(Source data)
****************************************

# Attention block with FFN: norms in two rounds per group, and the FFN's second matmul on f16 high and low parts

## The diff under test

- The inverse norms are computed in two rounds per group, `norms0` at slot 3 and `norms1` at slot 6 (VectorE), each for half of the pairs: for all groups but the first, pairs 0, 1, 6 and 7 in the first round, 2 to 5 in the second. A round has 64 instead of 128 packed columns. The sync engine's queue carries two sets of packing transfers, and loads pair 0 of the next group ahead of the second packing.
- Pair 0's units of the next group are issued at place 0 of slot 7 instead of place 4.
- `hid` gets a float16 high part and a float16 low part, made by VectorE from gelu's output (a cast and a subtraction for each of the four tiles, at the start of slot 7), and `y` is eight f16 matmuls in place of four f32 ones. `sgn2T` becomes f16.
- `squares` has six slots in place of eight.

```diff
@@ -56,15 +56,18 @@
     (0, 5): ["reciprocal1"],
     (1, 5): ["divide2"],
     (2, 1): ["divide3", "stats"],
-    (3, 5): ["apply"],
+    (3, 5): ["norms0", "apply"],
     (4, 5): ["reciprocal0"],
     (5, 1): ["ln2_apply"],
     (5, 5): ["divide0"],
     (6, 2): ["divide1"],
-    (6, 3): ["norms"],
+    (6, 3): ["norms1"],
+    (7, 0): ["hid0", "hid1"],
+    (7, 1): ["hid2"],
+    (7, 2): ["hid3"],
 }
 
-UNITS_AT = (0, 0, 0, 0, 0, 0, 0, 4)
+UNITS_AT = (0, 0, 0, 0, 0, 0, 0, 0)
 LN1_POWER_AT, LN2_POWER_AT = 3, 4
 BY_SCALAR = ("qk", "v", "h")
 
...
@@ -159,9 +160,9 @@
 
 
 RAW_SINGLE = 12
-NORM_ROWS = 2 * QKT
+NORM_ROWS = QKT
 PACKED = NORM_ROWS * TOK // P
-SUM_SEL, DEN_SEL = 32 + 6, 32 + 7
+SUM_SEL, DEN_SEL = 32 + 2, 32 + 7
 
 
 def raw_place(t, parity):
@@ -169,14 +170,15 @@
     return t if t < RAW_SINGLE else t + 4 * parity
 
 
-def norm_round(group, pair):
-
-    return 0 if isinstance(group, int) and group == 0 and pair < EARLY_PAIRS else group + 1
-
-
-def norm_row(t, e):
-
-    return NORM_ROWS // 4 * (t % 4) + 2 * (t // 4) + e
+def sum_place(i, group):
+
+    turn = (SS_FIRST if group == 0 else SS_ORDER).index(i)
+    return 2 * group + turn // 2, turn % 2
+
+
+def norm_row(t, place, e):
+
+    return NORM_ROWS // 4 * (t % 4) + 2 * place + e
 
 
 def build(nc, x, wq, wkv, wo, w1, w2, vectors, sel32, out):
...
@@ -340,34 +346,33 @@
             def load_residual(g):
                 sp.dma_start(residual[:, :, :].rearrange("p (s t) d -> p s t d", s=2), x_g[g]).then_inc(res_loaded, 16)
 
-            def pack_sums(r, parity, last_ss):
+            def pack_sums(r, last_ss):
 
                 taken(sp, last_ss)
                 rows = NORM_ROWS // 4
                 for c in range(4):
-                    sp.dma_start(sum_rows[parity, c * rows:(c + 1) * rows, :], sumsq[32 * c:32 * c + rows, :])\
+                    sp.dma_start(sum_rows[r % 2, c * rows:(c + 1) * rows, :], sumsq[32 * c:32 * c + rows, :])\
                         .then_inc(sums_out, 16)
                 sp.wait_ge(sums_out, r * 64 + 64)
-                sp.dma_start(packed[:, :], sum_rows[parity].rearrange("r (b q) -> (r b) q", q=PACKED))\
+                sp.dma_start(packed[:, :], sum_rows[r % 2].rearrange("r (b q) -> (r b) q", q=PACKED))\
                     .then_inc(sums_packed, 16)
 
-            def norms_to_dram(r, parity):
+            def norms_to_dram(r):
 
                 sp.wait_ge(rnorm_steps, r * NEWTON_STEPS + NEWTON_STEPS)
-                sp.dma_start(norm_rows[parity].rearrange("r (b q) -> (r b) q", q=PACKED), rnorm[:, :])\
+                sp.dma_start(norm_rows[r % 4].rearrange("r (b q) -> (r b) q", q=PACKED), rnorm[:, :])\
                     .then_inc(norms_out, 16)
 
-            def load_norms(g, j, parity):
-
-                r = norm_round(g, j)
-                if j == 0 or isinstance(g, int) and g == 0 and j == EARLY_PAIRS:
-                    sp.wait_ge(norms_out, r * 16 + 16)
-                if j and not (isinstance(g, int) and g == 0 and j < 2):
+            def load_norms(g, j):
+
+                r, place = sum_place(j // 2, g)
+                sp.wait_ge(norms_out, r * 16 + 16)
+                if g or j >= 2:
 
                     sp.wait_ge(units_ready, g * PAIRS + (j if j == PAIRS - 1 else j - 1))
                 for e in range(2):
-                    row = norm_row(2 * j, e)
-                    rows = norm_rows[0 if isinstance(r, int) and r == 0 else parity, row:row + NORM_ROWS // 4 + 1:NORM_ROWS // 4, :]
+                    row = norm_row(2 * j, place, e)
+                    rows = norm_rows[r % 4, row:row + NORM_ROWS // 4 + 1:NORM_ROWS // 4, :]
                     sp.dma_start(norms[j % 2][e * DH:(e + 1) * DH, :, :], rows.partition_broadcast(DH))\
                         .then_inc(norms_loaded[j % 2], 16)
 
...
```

****************************************

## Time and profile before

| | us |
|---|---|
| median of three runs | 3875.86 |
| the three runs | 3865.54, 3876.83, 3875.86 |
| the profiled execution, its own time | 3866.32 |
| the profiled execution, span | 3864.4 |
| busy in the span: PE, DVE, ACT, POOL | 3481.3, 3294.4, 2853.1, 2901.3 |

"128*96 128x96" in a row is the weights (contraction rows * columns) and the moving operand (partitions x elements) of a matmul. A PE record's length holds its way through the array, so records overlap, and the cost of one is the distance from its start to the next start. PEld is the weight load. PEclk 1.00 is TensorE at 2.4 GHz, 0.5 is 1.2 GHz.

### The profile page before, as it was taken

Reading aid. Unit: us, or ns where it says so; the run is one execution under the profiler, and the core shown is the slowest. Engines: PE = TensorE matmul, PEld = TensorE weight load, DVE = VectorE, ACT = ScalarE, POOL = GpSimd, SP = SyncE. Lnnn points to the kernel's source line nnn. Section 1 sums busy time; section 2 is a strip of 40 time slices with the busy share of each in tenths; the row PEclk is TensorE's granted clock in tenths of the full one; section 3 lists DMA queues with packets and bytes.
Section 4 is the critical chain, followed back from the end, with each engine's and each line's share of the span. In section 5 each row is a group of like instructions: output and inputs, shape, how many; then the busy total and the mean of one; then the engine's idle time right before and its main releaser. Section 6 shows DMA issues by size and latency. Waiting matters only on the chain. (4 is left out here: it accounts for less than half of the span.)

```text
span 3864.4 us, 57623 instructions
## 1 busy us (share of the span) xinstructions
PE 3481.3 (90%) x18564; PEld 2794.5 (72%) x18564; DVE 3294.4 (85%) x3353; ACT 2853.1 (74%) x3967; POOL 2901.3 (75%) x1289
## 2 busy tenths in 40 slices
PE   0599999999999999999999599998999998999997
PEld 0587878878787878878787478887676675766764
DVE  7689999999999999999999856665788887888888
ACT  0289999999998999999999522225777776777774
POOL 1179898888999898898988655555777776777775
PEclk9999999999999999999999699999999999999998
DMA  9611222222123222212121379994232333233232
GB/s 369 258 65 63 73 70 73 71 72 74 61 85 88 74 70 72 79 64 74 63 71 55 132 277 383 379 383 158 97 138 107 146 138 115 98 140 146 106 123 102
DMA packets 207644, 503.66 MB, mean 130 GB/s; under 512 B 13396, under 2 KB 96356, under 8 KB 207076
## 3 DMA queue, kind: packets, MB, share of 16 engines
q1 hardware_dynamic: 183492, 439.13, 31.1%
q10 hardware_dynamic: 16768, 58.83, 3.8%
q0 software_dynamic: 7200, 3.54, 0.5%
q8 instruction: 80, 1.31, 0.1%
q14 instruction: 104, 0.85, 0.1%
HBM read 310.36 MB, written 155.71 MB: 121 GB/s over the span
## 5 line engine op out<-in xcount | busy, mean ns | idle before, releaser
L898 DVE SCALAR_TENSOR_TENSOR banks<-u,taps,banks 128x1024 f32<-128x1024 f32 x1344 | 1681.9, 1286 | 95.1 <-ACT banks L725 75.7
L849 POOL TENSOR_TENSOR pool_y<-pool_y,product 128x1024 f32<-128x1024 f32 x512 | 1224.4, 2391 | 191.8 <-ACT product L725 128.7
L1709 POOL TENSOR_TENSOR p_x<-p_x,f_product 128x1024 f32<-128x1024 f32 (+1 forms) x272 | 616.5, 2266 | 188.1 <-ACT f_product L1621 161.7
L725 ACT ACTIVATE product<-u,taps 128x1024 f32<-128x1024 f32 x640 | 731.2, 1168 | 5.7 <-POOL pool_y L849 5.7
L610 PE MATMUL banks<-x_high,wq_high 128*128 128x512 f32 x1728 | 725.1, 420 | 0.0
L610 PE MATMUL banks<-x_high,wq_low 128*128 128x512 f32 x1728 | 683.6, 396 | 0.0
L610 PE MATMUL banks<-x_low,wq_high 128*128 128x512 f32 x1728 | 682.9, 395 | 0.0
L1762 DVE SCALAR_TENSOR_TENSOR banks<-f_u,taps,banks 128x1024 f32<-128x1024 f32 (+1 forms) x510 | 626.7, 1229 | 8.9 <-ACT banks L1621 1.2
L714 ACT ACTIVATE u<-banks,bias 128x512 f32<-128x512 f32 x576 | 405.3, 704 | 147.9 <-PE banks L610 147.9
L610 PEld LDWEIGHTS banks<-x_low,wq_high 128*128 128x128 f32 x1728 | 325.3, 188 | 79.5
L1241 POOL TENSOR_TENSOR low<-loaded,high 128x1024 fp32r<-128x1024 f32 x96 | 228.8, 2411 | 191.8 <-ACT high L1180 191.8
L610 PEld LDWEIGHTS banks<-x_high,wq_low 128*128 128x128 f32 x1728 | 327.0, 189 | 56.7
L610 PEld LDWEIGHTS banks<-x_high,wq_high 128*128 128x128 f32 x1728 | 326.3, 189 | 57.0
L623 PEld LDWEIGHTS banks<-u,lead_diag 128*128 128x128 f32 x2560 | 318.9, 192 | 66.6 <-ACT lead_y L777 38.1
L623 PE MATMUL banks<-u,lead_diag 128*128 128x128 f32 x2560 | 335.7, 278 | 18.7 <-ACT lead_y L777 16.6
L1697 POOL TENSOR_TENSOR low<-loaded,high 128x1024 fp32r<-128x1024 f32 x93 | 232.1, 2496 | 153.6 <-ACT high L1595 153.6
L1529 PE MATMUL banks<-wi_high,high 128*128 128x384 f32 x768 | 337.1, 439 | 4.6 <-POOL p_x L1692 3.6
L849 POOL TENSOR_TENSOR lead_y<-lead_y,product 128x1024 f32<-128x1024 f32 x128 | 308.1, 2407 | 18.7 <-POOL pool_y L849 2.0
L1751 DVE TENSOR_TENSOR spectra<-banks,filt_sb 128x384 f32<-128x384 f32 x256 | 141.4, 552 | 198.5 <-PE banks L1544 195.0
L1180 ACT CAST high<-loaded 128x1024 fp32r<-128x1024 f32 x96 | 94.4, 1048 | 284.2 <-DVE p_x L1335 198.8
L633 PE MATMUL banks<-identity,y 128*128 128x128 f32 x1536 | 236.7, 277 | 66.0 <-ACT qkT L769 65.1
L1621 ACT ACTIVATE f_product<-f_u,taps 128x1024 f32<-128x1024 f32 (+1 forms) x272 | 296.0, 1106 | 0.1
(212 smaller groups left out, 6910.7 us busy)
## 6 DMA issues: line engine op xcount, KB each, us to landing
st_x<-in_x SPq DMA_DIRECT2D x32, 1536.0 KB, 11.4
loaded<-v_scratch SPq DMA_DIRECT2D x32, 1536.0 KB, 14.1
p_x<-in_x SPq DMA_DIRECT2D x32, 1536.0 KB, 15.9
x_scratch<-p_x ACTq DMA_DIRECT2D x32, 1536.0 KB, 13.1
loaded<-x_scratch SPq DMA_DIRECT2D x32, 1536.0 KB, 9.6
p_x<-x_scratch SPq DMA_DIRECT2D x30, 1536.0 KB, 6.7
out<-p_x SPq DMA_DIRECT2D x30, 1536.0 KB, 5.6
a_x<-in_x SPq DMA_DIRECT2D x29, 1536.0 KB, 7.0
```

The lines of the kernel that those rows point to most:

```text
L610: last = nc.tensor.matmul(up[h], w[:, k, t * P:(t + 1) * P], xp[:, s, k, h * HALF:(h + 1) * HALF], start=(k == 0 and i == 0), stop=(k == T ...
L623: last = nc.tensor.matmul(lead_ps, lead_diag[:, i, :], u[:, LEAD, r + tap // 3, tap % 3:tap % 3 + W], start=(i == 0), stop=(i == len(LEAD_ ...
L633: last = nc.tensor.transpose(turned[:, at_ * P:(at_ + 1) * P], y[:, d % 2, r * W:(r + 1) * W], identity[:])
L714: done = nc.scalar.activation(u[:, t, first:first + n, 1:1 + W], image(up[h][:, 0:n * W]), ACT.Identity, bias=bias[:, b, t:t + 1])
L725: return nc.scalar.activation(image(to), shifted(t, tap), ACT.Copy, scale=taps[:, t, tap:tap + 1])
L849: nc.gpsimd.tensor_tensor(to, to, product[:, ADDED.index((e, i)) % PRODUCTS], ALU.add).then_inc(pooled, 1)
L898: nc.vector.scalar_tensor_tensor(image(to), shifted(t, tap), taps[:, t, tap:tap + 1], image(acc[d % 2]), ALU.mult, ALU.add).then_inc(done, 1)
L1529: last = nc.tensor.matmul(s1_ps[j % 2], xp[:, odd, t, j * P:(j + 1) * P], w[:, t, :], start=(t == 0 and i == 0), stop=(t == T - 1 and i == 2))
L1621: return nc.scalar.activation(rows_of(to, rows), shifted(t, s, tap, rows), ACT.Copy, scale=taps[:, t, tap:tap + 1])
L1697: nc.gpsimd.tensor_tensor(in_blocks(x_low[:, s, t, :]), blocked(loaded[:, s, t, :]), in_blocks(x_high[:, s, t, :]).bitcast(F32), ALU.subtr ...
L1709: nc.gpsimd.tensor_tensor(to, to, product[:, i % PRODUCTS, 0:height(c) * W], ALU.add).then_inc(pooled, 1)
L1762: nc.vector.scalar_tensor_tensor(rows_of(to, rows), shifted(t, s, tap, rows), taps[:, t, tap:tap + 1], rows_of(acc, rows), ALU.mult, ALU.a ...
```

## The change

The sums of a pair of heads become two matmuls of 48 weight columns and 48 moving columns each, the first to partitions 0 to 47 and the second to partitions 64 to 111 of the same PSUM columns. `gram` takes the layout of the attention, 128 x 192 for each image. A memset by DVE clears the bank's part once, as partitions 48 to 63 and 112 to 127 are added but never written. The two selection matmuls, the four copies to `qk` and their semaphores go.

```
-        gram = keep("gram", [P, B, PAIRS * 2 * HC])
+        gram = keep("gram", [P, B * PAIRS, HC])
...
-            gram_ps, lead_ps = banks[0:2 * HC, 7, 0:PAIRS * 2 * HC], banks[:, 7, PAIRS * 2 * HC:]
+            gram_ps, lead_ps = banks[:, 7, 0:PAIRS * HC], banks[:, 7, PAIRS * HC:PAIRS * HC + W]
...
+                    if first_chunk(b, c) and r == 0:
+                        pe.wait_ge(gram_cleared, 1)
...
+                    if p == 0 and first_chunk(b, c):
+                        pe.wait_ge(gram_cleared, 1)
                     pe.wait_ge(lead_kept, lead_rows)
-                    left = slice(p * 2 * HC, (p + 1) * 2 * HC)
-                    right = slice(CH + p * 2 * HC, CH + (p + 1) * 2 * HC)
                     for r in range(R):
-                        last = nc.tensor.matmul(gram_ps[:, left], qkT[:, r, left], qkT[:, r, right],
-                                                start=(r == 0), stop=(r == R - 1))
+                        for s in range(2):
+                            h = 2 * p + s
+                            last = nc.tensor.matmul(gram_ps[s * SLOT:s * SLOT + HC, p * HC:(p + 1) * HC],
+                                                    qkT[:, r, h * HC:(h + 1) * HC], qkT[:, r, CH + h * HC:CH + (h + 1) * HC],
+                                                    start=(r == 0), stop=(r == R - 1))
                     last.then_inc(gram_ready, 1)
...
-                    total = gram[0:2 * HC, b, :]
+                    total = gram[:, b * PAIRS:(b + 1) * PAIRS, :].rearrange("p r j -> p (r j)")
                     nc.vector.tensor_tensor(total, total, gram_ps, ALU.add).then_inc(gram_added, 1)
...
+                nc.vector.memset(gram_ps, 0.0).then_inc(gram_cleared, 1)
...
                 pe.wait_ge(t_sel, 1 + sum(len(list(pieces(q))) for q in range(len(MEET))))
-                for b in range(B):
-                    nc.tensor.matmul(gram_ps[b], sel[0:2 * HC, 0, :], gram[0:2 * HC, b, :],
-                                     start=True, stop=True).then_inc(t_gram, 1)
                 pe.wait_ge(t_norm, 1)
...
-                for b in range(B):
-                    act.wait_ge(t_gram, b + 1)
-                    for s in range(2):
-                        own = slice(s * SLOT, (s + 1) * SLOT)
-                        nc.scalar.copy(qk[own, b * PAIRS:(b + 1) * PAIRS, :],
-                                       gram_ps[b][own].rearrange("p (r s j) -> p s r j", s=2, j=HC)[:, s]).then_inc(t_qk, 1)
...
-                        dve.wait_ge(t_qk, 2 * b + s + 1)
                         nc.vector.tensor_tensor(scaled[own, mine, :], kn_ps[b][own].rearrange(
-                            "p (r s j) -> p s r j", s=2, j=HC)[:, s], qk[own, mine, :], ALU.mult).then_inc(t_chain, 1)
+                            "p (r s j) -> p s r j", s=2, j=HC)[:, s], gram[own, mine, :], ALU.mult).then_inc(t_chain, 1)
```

****************************************

For the word "right", count the lines of the data that contain it and report only the total.

3